Легко представить себе, какое сильное впечатление произвела на Юлию и Фебе вышеописанная сцена. Они возвращались домой молча, волнуемые обе различными мыслями и чувствами.
Когда Юлия пришла в свою комнату, Фебе достала хирограф и вручила его Юлии, которая, развернув его, прочла следующее:
«Семпроний Гракх шлет привет Юлии.
Мачеха поклялась погубить тебя, мы же поклялись спасти тебя. Со мной будут Азиний Эпикад, парфянин, Сальвидиен Руф, Деций Силан, Луций Авдазий, Азиний Галл и другие решительные люди. Доверься рыбаку».
Прочтя это, Юлия приблизила хирограф к огню лампады, и через минуту он превратился в пепел.
Затем она сказала Фебе:
– Итак, завтрашний день будет для нас ужасен; готова ты к нему, Фебе?
– Готова: чем бы ни кончилась моя жизнь, я отдам ее за тебя, божественная дочь Августа.
– Не напоминай мне в эту минуту о моем отце, девушка.
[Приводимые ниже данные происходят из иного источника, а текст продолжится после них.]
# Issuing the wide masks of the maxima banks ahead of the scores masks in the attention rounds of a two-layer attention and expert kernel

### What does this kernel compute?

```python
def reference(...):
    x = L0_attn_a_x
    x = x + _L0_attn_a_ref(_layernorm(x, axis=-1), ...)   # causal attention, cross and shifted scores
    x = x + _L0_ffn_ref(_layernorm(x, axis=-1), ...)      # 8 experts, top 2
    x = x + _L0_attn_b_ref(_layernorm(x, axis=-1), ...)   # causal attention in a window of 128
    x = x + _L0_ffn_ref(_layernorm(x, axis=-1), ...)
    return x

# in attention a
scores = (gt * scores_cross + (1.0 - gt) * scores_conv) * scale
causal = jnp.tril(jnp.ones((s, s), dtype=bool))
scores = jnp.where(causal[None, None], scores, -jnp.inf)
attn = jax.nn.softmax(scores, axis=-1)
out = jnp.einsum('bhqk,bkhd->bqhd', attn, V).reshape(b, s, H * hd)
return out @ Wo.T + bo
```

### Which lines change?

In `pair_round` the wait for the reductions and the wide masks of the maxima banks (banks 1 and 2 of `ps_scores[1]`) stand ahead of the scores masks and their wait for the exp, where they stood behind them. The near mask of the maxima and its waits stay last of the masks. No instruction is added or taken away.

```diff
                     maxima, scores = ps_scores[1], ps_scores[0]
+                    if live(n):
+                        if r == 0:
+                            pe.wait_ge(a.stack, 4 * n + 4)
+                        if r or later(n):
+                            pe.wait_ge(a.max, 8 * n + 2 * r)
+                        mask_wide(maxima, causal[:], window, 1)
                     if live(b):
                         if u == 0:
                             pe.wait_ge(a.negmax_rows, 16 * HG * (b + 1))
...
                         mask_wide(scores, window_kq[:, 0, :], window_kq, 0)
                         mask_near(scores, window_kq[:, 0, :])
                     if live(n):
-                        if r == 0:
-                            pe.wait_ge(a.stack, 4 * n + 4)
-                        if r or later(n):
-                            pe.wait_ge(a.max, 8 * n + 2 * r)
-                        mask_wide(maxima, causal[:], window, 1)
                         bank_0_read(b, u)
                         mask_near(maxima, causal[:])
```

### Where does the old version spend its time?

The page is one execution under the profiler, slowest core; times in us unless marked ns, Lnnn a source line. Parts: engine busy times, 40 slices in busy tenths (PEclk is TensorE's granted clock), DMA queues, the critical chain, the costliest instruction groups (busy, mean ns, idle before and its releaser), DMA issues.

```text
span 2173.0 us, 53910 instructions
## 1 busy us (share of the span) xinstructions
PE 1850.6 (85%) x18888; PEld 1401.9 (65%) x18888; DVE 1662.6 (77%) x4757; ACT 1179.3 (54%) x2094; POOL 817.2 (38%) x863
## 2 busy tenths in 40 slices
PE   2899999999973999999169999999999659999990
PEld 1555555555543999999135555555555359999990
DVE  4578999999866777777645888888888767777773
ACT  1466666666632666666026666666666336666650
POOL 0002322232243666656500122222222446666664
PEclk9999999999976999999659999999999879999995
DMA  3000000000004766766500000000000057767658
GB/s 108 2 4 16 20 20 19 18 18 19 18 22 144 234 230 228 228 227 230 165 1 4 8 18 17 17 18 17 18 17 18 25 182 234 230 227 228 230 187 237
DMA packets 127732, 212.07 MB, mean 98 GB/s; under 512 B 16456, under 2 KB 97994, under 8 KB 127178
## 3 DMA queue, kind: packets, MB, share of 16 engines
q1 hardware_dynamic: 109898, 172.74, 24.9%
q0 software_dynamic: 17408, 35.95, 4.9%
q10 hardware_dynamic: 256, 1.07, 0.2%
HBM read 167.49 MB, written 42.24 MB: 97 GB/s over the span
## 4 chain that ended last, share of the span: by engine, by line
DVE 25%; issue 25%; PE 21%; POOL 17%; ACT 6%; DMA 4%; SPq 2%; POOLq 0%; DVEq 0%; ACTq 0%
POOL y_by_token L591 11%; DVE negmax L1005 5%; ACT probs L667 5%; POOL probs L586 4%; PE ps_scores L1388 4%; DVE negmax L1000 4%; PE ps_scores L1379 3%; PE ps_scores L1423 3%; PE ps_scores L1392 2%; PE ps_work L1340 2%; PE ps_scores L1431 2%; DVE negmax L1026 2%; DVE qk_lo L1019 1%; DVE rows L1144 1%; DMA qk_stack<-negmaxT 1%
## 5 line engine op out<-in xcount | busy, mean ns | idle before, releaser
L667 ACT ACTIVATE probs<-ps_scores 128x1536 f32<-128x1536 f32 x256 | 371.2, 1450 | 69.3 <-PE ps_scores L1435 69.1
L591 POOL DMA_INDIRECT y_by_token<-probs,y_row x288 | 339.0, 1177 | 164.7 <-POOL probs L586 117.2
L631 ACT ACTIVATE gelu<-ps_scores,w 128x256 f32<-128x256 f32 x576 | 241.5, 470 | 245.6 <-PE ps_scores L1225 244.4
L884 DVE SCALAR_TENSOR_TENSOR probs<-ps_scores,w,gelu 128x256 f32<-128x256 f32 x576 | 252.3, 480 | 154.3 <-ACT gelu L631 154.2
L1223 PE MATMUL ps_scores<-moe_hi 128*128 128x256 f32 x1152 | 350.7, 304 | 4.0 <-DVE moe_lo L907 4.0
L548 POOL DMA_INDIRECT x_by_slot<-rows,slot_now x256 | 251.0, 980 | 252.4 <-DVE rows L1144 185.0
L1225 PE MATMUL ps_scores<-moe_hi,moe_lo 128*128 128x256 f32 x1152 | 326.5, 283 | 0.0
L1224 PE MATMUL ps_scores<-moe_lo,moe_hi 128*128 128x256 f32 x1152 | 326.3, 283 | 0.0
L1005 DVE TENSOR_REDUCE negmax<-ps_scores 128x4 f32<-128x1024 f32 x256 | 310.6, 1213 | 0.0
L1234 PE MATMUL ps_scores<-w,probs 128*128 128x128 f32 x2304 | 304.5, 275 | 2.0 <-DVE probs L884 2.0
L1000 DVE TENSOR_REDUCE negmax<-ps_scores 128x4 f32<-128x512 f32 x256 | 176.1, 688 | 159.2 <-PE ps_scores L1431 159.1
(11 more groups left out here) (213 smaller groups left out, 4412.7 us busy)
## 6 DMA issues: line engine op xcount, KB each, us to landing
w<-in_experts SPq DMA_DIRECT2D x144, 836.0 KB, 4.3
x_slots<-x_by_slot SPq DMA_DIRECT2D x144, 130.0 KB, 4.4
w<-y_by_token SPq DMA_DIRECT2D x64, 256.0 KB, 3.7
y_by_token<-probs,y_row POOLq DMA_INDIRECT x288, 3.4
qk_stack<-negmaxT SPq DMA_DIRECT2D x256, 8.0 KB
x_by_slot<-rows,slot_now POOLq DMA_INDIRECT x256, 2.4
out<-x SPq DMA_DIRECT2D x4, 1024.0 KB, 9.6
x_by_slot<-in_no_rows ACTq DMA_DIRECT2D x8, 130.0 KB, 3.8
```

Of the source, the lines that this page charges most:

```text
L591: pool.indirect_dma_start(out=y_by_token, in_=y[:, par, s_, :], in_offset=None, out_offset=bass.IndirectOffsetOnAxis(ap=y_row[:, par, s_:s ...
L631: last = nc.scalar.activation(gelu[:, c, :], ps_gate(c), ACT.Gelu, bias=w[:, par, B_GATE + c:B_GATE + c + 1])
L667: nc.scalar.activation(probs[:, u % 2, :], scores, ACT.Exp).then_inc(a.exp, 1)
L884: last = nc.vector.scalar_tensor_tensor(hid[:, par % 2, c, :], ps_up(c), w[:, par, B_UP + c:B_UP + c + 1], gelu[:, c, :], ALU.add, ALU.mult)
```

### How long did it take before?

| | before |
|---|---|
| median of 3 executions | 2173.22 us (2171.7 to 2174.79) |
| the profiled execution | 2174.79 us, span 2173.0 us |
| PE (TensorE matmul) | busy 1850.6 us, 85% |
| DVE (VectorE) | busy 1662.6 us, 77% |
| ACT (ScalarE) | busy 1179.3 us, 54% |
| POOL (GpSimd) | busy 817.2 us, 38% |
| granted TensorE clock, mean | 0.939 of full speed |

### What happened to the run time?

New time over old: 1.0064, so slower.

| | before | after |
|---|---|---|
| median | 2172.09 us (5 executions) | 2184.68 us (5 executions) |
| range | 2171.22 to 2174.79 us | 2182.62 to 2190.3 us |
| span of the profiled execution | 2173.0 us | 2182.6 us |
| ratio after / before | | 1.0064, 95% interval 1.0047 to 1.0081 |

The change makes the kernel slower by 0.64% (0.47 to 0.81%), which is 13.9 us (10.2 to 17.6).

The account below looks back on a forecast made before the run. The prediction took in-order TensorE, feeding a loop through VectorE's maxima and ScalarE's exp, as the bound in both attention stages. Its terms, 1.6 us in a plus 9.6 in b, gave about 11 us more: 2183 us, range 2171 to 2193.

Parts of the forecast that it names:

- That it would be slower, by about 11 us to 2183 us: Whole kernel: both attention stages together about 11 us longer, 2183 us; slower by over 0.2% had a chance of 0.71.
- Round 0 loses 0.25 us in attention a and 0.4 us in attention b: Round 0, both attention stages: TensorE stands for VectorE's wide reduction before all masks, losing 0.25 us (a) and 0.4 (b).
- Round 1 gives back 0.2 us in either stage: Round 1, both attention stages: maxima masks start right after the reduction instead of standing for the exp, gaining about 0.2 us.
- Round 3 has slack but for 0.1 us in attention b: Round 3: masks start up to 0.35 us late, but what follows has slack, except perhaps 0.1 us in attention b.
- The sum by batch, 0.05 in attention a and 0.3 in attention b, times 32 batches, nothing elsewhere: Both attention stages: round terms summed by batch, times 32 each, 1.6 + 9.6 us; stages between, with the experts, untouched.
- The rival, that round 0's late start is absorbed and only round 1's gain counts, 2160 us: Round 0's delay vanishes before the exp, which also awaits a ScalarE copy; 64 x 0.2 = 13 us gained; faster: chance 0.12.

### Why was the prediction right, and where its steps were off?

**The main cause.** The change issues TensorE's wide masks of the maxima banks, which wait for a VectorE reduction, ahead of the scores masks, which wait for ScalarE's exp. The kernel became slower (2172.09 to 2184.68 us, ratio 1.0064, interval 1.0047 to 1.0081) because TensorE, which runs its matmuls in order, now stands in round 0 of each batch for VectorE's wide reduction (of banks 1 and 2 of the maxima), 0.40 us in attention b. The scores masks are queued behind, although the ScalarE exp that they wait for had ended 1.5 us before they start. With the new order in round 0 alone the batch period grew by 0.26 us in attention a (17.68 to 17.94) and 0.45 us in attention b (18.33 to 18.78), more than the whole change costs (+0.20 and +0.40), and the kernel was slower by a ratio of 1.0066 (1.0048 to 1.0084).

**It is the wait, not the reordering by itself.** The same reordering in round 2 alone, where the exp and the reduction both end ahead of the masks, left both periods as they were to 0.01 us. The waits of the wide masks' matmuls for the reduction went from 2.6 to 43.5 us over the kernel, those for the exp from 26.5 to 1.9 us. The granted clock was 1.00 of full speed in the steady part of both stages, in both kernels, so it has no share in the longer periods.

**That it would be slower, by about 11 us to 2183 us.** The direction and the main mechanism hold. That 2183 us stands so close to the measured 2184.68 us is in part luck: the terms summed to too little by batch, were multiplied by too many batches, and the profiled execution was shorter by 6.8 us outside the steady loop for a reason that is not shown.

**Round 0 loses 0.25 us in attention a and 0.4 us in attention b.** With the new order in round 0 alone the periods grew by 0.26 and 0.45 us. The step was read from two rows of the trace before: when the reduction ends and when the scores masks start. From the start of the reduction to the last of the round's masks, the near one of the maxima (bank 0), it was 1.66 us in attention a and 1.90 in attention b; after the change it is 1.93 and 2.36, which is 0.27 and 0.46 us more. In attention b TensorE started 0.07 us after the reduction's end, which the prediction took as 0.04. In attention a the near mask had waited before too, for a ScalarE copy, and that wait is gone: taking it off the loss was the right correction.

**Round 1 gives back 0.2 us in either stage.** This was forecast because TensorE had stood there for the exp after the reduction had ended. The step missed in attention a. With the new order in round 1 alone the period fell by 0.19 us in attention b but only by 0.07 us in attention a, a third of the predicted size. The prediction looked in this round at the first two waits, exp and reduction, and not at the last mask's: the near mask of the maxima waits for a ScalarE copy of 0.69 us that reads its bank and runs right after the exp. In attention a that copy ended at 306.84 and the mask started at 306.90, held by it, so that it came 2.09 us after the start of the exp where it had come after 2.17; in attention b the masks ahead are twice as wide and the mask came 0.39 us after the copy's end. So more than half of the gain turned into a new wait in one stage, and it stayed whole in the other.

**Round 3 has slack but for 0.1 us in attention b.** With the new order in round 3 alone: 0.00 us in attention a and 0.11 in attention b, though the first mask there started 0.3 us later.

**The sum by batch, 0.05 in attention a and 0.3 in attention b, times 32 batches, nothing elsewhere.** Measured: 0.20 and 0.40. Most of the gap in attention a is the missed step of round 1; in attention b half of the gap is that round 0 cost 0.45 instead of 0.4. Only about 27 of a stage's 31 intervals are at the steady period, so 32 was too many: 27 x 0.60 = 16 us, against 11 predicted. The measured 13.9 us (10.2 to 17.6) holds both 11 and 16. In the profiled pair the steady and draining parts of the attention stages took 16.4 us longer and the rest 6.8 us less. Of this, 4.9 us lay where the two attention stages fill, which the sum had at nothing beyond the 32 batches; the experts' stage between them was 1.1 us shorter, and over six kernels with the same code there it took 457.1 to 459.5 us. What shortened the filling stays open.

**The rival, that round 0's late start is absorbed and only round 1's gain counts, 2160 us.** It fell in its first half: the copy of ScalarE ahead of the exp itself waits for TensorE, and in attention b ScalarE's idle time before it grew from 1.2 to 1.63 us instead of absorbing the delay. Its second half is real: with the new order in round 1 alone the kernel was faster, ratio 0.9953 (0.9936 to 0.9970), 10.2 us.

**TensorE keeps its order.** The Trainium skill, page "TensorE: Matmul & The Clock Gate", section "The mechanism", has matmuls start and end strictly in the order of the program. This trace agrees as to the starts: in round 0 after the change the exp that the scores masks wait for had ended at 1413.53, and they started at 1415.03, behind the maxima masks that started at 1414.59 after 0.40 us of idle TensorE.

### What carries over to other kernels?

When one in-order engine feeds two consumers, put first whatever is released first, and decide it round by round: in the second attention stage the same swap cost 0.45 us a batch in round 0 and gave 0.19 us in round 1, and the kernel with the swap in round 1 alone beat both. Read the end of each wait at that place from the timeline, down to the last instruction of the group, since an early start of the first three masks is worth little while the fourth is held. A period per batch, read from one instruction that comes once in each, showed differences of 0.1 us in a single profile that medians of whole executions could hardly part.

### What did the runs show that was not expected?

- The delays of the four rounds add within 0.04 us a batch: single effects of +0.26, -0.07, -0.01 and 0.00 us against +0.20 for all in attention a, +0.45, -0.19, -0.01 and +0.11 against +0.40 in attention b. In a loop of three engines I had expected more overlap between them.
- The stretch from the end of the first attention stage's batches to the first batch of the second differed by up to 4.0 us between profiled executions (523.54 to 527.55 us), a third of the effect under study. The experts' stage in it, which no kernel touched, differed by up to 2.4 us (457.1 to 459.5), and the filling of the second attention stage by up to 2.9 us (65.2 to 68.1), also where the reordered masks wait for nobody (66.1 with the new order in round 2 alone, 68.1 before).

Я его любила, да, любила, как только может любить дочь своего отца; но он бросил мою мать, принеся ее в жертву нашему смертельному врагу; он унизил мою мать, приняв на свое ложе Ливию. Вместе с моей матерью он оттолкнул от себя и меня, свою дочь; предал меня позору, разгласил обо мне по всем городам и весям как о самой худшей женщине; отдал меня и детей моих и Агриппы, так много способствовавшего увеличению его славы, на произвол такой гиены, как Ливия Друзилла, которая, предаваясь сперва сама разврату, в чем теперь попрекает меня, сделалась потом презренной сводницей для своего мужа, чтобы иметь право и свободу быть нашим палачом. Теперь, моя бедная Фебе, ступай в свою комнату и ложись спать, и пусть Геркулес пошлет тебе веселые сны.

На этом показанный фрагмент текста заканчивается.